What to work on before next class:

  • Go through all the exercises in the course notes 4 and 5.
  • Review how you can import modules to use. Import and use the math module.
  • There are many ways to write strings, so you should spend some time on learning how strings work before using them in programs.
  • Creating strings: Create strings in many different ways. Write a program that creates different strings and prints them
  • Strings with single quotes
  • Strings with double quotes
  • Strings with triple quotes
  • Strings with a new line in them
  • Strings with a backslash in it
  • Strings with three lines and three columns separated by tabs
>>> x = 'abc'
>>> y = "def"
>>> z = """ghi"""
>>> w = "def\\abc"
>>> x = 'abc\ndef'
>>> y = 'abc\tdef\nghi\tklm'

Now try:

>>> y
>>> print y

What is the difference?

Can you guess what the string will look like from the way it is written?

Remember the quotes must match.

  • String functions: Practice all the functions to make sure you understand how they work.
  • Concatenation (what is the output?)

    >>> 'abc' 'def'
    >>> 'abc' + 'def'
    >>> 'abc ' + 'def'
    >>> x = 'abc'
    >>> y = 'def'
    >>> x+y
    >>> x y
    
  • Replication

    >>> 'abc'*4
    >>> 'abc '*4
    
  • String length len()

    >>> x = 'abc'
    >>> len(x)
    
  • String conversion

    >>> x = str(3)
    >>> y = int('3')
    >>> z = float('3')
    >>> z = float('3.2')
    >>> w = 4.5
    >>> str(4.5)
    

    Make some mistakes and see what happens:

    >>> x = int('abc')
    >>> y = '3'
    >>> y+5
    >>> z = 'abc"
    >>> x = int('3.2')
    

    You see int() works differently for strings. The string must contain an integer for it to work.

  • Printing strings: now understand how to print strings

    >>> x = 'abc'
    >>> print x
    >>> x = "'abc'"
    >>> print x
    >>> x = """ "abc" """
    >>> print x
    >>> print 'This is lecture %d of Spring 2014'
    >>> print 'This is lecture %d of Spring 2014' %5
    >>> numlecture = 5
    >>> print 'This is lecture %d of Spring 2014' %numlecture
    >>> semester = 'Spring'
    >>> year = 2014
    >>> print 'This is lecture %d of %s %d' %numlecture
    >>> print 'This is lecture %d of %s %d' %(numlecture, semester, year)
    

    Compare with:

    >>> print 'This is lecture', numlecture, 'of', semester, year
    

    Every time you put a comma, a new space is added.

    >>> import math
    >>> print 'value of pi is', math.pi
    >>> print 'value of pi with 4 decimal points is %.4f' %math.pi
    >>> print 'value of pi with 2 decimal points is %.2f' %math.pi
    

    Note the values are rounded when you use formatting.
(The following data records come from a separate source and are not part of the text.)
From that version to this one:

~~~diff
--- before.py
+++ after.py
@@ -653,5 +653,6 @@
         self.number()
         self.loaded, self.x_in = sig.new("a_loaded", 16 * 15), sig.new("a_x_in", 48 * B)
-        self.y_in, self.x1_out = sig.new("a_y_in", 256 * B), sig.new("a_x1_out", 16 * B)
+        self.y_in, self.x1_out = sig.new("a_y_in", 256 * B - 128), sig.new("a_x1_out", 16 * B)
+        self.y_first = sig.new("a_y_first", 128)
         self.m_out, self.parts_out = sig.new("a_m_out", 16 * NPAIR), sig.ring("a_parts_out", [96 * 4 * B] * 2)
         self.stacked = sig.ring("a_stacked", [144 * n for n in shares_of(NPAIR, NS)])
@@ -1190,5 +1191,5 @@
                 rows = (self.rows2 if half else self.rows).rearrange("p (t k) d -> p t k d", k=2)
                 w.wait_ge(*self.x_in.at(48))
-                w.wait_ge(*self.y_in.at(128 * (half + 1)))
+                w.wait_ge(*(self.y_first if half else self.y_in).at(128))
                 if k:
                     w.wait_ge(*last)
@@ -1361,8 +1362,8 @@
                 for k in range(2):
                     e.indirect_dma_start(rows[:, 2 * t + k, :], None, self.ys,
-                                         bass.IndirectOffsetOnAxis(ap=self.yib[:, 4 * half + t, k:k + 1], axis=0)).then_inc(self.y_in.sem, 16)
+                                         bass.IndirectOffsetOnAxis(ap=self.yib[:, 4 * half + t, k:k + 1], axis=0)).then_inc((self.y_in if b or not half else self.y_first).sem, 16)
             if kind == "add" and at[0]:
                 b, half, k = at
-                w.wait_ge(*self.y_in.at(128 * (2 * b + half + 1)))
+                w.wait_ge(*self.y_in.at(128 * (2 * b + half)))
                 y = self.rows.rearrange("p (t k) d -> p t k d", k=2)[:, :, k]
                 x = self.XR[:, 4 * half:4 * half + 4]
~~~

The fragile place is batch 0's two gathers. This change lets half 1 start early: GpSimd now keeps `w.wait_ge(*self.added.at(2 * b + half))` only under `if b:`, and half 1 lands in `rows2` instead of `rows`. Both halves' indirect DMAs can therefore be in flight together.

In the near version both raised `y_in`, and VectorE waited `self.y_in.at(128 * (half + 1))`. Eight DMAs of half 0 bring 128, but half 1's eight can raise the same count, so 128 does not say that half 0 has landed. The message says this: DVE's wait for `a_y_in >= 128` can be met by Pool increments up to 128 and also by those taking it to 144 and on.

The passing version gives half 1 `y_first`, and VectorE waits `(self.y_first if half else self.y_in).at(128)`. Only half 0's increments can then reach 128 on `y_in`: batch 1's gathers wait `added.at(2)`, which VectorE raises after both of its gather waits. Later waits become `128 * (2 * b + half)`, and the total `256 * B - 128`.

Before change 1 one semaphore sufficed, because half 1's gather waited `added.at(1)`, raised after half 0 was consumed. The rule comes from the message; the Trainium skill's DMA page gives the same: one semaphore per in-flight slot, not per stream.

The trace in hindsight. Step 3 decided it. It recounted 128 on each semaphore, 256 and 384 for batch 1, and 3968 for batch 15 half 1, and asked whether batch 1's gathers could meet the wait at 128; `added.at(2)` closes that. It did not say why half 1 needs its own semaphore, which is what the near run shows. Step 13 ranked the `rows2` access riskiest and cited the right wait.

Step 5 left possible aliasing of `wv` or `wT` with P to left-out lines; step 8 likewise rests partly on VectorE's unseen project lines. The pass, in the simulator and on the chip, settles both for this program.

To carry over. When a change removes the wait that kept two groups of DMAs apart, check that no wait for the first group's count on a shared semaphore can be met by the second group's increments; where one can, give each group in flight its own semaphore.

  • Reading input: Try the following and learn the difference

    >>> x = raw_input()
    >>> x
    >>> x = raw_input('Enter a value ==> ')
    >>> x
    >>> x = int(raw_input('Enter a value ==> '))
    >>> x
    

    And make some mistakes:

    >>> x = raw_input('Enter a value ==> ")
    >>> x = int(raw_input('Enter a value ==> ')
    

    See if you can spot the mistake before you run it.